Слезы — жемчужинки, Ясные звездочки, Кто вас и где уронил? Дети любимые, Души невинные, Кто вас, малюток, сгубил?

Голос у Зелика был приятный, мягкий. За столом смолкли. Его стали просить, чтобы он допел до конца, но он отказался, жалея в душе, что вообще начал.

6

В один из дней, уже на исходе осени, Зелик вечером возвращался с поля. С утра вспахивал на своем тракторе зябь. Придя к Анфисе, очень удивился, увидав незнакомого человека, который спал на лавке. Незнакомец, очевидно, устал с дороги, а после обеда у хозяйки решил вздремнуть. На столе еще стояла неубранная обеденная посуда. К лавке были приставлены палка и костыль. Значит, инвалид. Лицо покрыто румянцем, но не таким, какой бывает у здорового человека. Казалось, лицо долго терли докрасна. Ближе к подбородку — синий шрам.

Анфиса, смущенная и растерянная, устремилась Зелику навстречу и рукой дала понять, чтобы не заходил в дом. Сама она тотчас вышла вслед за ним.

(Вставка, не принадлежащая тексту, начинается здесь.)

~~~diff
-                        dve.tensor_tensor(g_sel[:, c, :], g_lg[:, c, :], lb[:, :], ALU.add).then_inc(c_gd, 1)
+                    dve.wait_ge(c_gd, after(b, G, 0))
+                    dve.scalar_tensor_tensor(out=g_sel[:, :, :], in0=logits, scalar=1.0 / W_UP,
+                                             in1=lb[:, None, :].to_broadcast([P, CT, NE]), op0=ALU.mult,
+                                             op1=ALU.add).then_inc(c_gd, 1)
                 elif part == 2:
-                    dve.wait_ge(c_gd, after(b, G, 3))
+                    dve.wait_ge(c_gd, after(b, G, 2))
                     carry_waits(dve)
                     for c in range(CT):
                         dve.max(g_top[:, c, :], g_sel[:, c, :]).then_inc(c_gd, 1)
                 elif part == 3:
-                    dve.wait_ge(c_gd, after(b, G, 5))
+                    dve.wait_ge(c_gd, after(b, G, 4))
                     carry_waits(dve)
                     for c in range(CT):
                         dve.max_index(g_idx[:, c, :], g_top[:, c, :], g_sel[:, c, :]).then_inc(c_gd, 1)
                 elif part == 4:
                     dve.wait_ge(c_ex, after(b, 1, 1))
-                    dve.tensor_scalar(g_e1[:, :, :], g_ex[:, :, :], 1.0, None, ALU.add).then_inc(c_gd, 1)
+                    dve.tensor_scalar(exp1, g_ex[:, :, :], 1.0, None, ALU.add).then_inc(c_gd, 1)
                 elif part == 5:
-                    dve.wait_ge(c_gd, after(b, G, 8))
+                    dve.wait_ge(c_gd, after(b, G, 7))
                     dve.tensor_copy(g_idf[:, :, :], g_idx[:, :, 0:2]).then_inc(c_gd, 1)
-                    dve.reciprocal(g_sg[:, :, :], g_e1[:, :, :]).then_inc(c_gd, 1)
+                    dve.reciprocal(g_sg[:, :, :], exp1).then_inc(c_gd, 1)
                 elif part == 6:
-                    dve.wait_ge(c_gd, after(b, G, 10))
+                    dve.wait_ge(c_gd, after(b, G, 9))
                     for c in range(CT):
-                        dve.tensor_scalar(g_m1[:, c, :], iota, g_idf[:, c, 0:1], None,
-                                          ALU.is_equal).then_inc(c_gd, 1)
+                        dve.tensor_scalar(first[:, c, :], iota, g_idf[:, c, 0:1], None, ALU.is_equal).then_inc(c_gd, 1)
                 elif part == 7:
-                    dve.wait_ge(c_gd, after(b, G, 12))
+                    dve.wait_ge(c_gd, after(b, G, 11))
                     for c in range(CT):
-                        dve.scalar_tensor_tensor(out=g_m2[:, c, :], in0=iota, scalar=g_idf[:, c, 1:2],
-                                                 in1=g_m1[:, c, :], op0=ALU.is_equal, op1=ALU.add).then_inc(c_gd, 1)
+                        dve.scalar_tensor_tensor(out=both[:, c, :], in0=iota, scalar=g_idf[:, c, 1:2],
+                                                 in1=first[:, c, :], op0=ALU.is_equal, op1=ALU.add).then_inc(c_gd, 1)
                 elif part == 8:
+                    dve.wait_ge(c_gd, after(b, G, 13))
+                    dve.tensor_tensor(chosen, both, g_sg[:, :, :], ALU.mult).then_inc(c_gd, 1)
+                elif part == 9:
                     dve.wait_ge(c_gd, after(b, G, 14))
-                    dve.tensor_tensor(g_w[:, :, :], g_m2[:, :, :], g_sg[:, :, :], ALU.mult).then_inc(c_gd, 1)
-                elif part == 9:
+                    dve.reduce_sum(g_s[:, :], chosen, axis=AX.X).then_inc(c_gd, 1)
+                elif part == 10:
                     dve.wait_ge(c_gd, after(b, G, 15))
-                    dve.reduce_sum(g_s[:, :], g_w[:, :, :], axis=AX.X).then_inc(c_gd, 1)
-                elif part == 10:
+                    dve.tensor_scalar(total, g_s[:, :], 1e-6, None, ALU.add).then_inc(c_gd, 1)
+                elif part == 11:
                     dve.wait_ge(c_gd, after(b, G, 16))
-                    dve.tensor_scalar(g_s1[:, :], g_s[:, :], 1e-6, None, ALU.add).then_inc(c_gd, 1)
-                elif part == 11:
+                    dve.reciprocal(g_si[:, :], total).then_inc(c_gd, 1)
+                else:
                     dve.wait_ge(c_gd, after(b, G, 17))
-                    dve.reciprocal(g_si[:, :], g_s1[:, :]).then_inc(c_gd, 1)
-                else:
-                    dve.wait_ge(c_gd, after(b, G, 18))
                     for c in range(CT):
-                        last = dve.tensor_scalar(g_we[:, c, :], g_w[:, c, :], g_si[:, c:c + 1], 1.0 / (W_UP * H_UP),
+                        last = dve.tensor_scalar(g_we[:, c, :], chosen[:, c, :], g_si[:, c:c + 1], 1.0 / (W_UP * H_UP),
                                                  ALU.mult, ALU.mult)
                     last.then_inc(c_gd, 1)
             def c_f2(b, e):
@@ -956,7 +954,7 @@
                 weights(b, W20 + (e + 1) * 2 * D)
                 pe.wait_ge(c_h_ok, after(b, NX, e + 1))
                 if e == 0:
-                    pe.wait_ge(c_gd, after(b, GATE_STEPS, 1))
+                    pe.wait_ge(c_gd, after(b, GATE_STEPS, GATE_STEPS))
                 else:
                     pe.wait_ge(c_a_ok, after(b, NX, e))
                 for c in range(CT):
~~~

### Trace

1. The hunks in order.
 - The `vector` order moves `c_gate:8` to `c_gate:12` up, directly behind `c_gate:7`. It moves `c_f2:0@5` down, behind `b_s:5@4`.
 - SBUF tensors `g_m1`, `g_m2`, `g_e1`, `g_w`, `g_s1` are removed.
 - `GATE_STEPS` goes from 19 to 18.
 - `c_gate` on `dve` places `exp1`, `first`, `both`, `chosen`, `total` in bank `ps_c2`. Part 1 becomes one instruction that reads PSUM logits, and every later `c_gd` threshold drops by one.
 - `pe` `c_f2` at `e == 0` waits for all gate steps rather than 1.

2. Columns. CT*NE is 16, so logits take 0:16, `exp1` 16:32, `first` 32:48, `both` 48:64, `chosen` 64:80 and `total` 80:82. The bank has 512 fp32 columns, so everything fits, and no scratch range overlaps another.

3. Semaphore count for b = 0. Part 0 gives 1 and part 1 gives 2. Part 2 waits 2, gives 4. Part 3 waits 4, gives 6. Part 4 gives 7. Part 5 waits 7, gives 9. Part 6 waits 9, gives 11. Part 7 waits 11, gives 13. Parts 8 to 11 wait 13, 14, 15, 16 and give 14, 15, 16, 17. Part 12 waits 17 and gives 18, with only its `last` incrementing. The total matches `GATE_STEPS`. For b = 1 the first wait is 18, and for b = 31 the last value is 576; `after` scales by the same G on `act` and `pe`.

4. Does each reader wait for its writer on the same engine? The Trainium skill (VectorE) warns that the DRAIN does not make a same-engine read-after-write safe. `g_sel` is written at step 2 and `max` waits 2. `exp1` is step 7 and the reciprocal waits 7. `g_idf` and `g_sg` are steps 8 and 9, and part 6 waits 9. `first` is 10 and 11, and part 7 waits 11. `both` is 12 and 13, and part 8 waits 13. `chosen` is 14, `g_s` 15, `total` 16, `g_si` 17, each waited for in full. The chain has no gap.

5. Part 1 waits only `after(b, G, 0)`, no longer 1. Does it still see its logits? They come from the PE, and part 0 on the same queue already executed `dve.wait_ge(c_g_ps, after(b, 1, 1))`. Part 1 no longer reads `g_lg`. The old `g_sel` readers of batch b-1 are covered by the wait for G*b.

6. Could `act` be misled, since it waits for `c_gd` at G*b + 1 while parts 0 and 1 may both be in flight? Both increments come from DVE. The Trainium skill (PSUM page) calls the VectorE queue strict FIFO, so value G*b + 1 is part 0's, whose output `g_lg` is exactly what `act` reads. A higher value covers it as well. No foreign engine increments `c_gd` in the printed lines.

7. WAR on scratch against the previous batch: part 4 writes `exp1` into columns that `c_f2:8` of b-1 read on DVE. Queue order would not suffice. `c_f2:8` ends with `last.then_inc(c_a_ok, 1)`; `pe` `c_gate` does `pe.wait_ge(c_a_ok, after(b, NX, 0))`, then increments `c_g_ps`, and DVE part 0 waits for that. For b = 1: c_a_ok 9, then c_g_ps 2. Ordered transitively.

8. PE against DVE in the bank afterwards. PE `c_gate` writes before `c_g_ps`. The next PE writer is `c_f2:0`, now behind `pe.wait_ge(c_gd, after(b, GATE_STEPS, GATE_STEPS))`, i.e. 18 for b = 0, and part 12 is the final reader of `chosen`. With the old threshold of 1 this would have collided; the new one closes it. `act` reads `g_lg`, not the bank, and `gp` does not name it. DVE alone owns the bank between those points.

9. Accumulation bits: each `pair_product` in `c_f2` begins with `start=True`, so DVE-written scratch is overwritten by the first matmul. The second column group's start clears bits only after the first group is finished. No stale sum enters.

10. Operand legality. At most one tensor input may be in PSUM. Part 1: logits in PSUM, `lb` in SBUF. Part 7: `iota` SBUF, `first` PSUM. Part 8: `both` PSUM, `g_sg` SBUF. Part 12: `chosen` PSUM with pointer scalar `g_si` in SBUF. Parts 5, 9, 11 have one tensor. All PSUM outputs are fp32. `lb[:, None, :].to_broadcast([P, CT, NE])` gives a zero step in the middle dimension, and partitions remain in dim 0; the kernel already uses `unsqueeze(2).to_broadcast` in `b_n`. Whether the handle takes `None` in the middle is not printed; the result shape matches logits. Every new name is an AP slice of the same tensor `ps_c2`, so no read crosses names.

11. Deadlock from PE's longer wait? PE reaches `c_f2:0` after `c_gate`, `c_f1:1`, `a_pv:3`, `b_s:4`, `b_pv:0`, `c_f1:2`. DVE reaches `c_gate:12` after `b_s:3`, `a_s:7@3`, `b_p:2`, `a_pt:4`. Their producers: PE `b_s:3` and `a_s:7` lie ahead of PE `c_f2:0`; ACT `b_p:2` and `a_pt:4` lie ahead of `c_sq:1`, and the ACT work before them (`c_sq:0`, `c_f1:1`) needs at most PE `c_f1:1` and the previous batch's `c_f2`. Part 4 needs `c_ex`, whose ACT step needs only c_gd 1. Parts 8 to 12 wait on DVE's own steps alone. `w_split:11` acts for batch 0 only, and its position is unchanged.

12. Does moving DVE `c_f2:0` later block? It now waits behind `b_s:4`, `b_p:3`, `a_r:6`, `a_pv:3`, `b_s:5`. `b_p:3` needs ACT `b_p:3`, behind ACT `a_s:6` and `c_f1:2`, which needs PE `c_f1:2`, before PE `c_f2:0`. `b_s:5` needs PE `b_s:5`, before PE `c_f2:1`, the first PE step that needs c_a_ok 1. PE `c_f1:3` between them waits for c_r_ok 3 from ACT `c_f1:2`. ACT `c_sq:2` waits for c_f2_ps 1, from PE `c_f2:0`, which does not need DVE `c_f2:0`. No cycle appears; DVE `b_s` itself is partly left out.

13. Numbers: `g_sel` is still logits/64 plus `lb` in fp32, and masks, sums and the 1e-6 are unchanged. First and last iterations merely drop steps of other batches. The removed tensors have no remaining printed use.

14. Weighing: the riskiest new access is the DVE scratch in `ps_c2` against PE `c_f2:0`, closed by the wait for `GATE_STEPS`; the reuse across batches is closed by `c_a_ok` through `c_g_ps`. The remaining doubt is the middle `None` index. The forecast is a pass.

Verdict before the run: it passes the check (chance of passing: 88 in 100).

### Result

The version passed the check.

— Афанасий мой вернулся, — зашептала она. — Весь покалечен, живого места нет на нем. Поэтому, сказал, так долго не приезжал домой. Мол, зачем он мне такой?

Зелик, слушая Анфису, ошеломлен был не меньше, чем она сама.

— Давай зайдем в хату, — предложил он. — Почему мы стоим во дворе?

— Спит… Пусть выспится, он взбудоражен. Да и ты тоже. Глянь-ка, совсем на тебе лица нет. — Ее, очевидно, беспокоила предстоящая встреча Зелика с Афанасием. — Лучше уходи. Уходи сейчас, — шептала она, — вот-вот проснется.

— Гонишь, значит, меня?

— Я — гоню? — Она припала к нему и чуть было не расплакалась в голос. Подавив в себе слезы, с испугом оглянулась на окна хаты. — Я бы с тобой хоть сегодня ушла и Любочку с Васюткой взяла бы с собой, если бы… если бы он только вернулся здоровым…

Любочка играла здесь же, во дворе, возле них. Зелик окликнул ее и, когда она подбежала, спросил:

— Пойдешь ко мне?

— Пойду, — сказала Любочка, протягивая ему ручонку.

— Любу я возьму с собой, — сказал Зелик решительно.